Chances are you’ve heard of this book, but in case you haven’t, here’s what Gary Chapman says in a nutshell: there are five general ways called love languages that people use to both express and experience love. They are acts of service, gift-giving, physical touch, quality time, and words of affirmation.
Every one of us has a natural favorite among these, a primary love language. And every one of us has one that’s close behind, a secondary love language.
This theory’s gained a lot of attention in the last 30 years or so. Even mainstream psychologists who aren’t Christian at all believe that Chapman has hit on something here, and a lot of it is based on common sense.
People will naturally give love in the same way that they prefer to receive love. And a lot of the problems people find in their relationships are because the love language they use to show love isn’t the same one that the other person uses to feel love.
Imagine a husband whose love language is acts of service. For his wife, though, her love language is words of affirmation.
He might do the laundry as an act of service to her, which is his way of saying “I love you.” But his wife might not see that as an act of love. She might just see it as him helping out with the chores.
On the other hand, the wife will use her love language of words of affirmation to express her love to him, but the husband might miss it because that’s not his love language.

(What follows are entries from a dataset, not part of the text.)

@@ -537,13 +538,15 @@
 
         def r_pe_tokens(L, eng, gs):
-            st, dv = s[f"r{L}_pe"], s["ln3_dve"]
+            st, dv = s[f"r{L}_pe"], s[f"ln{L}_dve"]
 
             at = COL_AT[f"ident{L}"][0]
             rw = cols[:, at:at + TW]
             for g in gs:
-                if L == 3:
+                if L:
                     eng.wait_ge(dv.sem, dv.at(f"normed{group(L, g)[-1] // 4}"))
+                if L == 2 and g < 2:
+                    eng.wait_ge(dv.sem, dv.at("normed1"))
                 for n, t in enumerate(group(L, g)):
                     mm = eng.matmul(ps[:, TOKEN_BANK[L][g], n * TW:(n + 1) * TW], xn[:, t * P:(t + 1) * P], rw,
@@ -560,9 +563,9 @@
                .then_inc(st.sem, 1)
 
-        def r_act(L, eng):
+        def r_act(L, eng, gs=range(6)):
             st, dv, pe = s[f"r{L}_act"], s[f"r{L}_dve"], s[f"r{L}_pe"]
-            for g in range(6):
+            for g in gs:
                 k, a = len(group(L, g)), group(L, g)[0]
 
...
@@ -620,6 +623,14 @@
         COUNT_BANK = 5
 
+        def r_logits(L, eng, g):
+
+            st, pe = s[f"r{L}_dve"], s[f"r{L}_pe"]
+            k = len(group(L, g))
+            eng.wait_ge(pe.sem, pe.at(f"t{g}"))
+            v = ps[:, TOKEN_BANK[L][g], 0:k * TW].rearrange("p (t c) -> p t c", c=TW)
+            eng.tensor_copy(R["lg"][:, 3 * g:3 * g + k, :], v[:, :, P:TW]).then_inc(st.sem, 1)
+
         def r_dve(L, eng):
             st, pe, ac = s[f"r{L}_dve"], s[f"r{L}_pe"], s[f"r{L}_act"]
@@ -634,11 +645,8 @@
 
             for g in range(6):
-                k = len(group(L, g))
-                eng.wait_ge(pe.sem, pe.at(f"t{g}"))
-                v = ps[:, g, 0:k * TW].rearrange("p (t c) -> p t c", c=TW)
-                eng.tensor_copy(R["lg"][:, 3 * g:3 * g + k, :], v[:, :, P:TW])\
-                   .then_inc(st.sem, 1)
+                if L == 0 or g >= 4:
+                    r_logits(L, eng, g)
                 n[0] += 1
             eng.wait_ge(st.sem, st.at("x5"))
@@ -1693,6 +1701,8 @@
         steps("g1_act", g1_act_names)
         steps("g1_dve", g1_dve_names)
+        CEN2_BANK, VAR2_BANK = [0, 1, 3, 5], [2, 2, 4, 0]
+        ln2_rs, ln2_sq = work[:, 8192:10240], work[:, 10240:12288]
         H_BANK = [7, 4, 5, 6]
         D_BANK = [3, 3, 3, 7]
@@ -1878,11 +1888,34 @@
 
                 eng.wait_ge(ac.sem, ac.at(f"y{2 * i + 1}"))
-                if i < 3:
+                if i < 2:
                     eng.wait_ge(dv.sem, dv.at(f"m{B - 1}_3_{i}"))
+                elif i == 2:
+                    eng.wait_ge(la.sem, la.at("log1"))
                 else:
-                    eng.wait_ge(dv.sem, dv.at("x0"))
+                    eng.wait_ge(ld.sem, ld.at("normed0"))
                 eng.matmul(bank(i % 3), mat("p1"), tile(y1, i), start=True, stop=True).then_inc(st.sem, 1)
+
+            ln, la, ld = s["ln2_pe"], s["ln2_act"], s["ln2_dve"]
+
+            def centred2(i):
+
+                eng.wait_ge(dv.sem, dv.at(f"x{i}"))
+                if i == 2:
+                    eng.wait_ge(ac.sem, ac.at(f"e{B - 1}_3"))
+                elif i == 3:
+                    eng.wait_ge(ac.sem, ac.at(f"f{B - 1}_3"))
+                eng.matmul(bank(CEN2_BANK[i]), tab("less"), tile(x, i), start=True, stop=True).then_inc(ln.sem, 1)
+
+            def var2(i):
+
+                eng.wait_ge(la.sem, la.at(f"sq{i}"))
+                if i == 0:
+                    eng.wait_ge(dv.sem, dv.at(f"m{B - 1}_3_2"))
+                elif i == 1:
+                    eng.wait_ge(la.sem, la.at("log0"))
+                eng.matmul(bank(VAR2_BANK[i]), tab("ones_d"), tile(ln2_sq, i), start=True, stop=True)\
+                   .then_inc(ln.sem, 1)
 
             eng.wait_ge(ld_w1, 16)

If they really understood one another, she may cut the grass for him, and he would see that act of service as an expression of love. And he may shower her with words of love, which would speak to her love language of words of affection.
It’s actually very simple, isn’t it? And powerful. Which goes a long way in describing what makes Gary Chapman’s theory so brilliant.
But here’s where the love languages interest us as Christians: we don’t just show each other the love we have through our love language. God shows us his love that way as well.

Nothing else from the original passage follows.